Find the lines below that contain "spans" and tally them. Return only the total.

========

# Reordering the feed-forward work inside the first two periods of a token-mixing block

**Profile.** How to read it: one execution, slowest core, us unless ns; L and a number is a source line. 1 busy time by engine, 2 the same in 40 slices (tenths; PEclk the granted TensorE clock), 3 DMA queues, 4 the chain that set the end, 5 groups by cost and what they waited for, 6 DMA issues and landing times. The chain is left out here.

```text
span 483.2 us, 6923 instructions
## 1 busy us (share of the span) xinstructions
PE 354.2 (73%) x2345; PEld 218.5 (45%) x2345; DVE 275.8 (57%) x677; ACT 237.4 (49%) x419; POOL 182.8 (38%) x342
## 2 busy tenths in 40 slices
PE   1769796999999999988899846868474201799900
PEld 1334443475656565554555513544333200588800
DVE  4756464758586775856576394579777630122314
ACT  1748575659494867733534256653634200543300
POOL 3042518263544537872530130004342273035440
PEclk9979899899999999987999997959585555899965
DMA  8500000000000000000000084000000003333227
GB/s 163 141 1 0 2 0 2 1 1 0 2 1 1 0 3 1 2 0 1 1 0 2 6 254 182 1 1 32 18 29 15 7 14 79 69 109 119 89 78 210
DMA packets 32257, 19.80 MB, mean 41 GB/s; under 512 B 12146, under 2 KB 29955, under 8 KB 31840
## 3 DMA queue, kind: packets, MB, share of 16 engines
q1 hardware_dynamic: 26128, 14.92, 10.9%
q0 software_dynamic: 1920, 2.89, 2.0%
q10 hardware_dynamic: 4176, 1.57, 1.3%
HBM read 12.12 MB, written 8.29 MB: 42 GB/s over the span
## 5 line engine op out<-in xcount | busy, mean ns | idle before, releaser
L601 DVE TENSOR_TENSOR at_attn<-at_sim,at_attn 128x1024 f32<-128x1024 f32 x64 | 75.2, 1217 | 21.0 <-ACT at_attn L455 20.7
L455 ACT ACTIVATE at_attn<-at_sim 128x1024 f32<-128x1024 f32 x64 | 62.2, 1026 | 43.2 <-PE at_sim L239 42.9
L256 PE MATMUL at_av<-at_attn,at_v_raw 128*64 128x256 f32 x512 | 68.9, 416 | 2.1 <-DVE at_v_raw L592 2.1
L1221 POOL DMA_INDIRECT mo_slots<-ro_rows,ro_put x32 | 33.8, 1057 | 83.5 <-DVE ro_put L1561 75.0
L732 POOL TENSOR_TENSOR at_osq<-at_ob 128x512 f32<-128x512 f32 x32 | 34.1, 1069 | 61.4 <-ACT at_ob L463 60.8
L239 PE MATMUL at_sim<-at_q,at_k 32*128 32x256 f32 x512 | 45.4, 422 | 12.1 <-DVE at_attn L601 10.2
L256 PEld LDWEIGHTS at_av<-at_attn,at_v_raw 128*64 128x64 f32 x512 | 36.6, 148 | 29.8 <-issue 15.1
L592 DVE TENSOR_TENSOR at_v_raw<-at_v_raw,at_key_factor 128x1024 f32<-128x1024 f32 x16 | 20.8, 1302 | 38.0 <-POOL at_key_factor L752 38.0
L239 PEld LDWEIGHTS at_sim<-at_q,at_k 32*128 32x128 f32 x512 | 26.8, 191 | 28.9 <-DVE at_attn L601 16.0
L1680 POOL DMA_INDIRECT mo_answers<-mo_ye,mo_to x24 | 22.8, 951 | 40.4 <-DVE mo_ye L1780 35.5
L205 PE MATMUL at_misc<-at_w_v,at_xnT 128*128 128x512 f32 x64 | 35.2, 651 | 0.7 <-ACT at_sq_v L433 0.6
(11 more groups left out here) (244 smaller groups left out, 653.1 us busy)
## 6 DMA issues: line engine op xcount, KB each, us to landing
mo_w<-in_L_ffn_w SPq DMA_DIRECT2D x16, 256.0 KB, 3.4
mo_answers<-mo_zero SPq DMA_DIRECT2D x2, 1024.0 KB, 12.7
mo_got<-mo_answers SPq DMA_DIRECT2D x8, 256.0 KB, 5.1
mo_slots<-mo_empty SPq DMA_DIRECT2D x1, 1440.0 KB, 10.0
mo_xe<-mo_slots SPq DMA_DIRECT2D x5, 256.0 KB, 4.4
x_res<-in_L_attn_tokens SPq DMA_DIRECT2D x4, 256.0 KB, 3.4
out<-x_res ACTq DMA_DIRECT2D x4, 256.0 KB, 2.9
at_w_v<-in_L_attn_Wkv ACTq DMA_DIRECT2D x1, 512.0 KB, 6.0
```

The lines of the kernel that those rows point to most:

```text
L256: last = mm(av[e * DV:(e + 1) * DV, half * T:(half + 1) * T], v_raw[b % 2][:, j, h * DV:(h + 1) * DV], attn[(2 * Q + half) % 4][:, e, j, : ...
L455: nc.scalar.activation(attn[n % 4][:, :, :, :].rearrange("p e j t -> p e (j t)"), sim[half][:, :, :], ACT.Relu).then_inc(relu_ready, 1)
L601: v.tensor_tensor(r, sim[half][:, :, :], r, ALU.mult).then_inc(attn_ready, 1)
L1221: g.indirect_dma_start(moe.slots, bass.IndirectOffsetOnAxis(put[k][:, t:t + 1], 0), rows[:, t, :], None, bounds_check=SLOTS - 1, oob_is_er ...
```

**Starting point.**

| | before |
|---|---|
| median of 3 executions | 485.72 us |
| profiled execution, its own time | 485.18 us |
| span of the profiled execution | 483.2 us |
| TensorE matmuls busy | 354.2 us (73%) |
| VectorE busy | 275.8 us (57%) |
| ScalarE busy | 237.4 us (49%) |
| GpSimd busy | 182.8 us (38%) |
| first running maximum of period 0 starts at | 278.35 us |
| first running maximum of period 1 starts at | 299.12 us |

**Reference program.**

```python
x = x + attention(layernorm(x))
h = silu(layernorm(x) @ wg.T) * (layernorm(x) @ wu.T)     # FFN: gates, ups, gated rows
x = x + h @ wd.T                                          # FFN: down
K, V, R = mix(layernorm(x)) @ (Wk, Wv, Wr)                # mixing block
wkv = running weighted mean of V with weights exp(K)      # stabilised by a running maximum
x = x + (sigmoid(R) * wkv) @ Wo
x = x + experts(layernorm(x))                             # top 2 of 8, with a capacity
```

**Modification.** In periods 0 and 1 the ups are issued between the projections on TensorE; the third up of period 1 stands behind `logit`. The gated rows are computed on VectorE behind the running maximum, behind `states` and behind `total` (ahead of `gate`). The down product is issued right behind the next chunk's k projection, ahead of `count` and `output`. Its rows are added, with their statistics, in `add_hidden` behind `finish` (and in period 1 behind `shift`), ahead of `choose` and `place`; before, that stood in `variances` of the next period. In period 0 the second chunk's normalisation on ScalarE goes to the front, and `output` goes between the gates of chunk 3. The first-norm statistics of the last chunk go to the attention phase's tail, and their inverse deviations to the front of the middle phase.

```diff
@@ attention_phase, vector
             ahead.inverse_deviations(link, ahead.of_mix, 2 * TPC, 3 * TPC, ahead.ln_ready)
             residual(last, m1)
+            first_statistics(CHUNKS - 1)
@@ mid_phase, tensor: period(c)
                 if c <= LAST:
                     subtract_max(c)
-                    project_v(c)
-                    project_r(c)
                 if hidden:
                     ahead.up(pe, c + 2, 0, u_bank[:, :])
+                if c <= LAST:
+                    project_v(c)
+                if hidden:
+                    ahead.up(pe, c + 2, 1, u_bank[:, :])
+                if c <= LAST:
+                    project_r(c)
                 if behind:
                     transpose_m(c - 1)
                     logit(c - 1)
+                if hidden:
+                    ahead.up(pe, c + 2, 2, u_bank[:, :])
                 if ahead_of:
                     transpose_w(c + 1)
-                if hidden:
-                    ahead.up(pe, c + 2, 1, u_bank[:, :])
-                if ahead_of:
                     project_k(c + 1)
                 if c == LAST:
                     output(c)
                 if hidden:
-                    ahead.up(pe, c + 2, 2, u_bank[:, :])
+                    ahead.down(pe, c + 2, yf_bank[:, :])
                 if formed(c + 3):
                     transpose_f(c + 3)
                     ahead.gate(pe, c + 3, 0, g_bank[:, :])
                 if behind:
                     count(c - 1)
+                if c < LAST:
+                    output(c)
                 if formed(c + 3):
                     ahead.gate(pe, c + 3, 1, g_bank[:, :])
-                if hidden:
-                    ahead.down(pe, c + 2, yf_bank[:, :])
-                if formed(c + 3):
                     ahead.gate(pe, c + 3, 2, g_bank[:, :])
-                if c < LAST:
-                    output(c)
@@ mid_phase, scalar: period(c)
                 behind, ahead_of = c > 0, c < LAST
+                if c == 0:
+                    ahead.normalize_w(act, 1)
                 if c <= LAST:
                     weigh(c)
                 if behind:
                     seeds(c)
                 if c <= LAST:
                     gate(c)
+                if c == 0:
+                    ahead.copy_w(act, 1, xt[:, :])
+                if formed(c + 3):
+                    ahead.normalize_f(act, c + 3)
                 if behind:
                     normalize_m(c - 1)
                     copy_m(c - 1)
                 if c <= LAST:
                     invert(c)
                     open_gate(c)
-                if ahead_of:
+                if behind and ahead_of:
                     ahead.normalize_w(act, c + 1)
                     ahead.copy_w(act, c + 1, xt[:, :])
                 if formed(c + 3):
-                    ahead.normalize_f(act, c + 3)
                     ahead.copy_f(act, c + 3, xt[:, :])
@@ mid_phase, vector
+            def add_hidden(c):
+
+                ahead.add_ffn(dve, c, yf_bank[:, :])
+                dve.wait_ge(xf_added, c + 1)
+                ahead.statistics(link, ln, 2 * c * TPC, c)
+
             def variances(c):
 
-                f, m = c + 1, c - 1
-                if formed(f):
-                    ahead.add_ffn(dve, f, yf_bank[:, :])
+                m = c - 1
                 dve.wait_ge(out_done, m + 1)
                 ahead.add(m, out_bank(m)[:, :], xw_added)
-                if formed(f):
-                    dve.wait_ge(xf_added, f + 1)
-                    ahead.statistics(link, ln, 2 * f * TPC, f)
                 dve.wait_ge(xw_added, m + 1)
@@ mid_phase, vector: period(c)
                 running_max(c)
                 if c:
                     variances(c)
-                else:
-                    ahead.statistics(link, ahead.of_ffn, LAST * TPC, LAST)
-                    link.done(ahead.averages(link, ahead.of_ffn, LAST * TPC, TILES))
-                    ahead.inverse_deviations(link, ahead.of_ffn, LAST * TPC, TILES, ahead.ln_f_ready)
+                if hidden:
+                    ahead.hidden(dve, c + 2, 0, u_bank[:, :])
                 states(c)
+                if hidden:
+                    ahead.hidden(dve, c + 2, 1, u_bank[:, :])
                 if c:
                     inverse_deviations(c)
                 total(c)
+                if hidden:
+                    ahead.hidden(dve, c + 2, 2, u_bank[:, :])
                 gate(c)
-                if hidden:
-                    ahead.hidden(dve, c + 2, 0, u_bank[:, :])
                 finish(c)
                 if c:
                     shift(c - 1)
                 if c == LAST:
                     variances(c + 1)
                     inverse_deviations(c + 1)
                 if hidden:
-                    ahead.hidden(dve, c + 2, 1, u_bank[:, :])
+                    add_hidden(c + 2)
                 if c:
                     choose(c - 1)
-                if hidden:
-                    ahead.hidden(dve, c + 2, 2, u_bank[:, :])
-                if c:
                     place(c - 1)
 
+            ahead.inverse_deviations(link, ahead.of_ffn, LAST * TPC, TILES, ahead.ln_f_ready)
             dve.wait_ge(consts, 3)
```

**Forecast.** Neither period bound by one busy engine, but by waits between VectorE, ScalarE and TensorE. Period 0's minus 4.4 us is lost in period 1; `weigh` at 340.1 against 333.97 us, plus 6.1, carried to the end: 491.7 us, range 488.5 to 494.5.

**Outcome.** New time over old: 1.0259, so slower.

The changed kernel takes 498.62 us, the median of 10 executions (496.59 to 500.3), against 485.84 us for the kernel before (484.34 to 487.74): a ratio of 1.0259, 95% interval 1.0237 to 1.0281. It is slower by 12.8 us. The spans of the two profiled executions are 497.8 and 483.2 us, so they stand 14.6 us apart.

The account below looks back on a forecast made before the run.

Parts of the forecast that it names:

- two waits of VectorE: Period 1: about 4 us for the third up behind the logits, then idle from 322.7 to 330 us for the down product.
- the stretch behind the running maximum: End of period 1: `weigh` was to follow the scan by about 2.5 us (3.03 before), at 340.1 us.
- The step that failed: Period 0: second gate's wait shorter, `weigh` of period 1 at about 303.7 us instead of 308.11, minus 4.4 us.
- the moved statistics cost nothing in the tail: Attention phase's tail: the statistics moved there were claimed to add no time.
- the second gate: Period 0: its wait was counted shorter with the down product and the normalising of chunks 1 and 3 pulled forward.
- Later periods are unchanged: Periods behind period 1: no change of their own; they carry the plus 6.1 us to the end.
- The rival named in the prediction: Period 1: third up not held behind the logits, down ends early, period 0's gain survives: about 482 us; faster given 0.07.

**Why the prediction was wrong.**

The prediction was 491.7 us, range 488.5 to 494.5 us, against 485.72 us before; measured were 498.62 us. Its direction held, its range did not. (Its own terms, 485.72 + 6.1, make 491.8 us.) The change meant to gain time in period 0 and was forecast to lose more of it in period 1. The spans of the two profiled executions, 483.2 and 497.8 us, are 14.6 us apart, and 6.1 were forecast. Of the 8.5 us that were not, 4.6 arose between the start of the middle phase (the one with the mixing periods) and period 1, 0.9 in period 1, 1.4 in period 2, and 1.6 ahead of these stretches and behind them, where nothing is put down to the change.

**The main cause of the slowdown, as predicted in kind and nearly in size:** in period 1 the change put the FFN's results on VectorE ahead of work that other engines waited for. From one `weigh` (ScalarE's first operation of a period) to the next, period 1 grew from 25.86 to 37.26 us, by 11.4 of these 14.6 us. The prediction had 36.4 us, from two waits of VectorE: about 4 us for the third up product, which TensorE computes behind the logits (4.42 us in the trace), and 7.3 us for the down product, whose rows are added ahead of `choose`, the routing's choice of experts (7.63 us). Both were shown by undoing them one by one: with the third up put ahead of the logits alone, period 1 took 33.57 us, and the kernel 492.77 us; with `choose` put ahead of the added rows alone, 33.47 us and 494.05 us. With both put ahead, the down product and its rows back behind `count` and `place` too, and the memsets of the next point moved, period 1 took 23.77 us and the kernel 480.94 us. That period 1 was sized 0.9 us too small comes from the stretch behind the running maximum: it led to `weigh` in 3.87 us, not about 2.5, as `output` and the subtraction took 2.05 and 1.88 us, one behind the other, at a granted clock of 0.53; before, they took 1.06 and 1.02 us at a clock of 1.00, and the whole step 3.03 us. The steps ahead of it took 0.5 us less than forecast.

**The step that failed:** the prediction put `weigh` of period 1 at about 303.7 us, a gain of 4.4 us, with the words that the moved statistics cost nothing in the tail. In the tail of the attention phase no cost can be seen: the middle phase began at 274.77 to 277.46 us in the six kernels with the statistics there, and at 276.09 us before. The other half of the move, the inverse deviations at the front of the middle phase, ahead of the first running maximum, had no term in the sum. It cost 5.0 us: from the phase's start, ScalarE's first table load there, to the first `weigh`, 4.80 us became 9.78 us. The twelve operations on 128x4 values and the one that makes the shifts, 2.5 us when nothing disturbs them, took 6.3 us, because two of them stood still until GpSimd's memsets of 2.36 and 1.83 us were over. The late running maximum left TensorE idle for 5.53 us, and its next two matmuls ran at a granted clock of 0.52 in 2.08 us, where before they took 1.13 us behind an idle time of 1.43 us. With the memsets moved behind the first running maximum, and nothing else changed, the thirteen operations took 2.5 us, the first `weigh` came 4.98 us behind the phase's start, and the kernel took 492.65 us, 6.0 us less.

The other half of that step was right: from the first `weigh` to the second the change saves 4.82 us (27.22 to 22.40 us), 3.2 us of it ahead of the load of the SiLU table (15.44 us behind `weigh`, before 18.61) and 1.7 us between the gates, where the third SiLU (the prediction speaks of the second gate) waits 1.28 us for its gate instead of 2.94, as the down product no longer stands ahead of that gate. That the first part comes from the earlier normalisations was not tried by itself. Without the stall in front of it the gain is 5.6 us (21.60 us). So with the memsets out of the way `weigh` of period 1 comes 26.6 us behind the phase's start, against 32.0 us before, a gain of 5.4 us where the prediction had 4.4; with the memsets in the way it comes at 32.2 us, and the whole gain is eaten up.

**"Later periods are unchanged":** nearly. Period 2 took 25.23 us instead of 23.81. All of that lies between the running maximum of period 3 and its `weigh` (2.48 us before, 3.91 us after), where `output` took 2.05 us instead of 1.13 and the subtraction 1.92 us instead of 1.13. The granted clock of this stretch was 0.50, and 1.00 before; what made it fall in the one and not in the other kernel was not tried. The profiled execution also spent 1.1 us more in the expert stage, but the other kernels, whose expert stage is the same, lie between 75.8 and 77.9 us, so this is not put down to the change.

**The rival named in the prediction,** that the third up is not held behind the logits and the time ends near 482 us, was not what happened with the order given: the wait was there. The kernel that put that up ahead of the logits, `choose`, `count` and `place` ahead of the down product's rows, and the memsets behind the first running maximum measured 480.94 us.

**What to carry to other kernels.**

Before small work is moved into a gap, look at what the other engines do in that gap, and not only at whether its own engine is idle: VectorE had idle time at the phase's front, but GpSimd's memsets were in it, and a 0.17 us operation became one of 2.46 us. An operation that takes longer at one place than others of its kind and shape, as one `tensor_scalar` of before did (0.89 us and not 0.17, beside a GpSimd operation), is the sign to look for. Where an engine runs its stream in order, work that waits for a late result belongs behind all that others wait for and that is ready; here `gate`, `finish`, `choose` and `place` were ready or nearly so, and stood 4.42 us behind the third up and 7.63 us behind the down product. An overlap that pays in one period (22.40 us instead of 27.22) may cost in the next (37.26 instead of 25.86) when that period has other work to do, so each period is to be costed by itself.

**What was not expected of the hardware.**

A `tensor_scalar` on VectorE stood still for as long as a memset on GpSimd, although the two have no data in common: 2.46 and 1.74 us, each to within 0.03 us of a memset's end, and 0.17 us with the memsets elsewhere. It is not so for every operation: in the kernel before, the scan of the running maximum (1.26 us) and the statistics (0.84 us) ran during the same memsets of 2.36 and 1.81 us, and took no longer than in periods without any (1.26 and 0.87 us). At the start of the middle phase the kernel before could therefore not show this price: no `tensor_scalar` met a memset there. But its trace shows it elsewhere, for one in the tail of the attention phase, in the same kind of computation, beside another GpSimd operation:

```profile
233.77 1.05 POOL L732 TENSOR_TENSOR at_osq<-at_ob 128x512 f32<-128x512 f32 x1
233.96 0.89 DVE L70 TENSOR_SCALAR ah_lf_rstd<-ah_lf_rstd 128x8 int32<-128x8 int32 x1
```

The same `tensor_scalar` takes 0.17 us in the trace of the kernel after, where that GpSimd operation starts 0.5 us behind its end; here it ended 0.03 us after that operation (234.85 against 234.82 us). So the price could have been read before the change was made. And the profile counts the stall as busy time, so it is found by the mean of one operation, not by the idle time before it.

========

● **Response to the exercise**:
2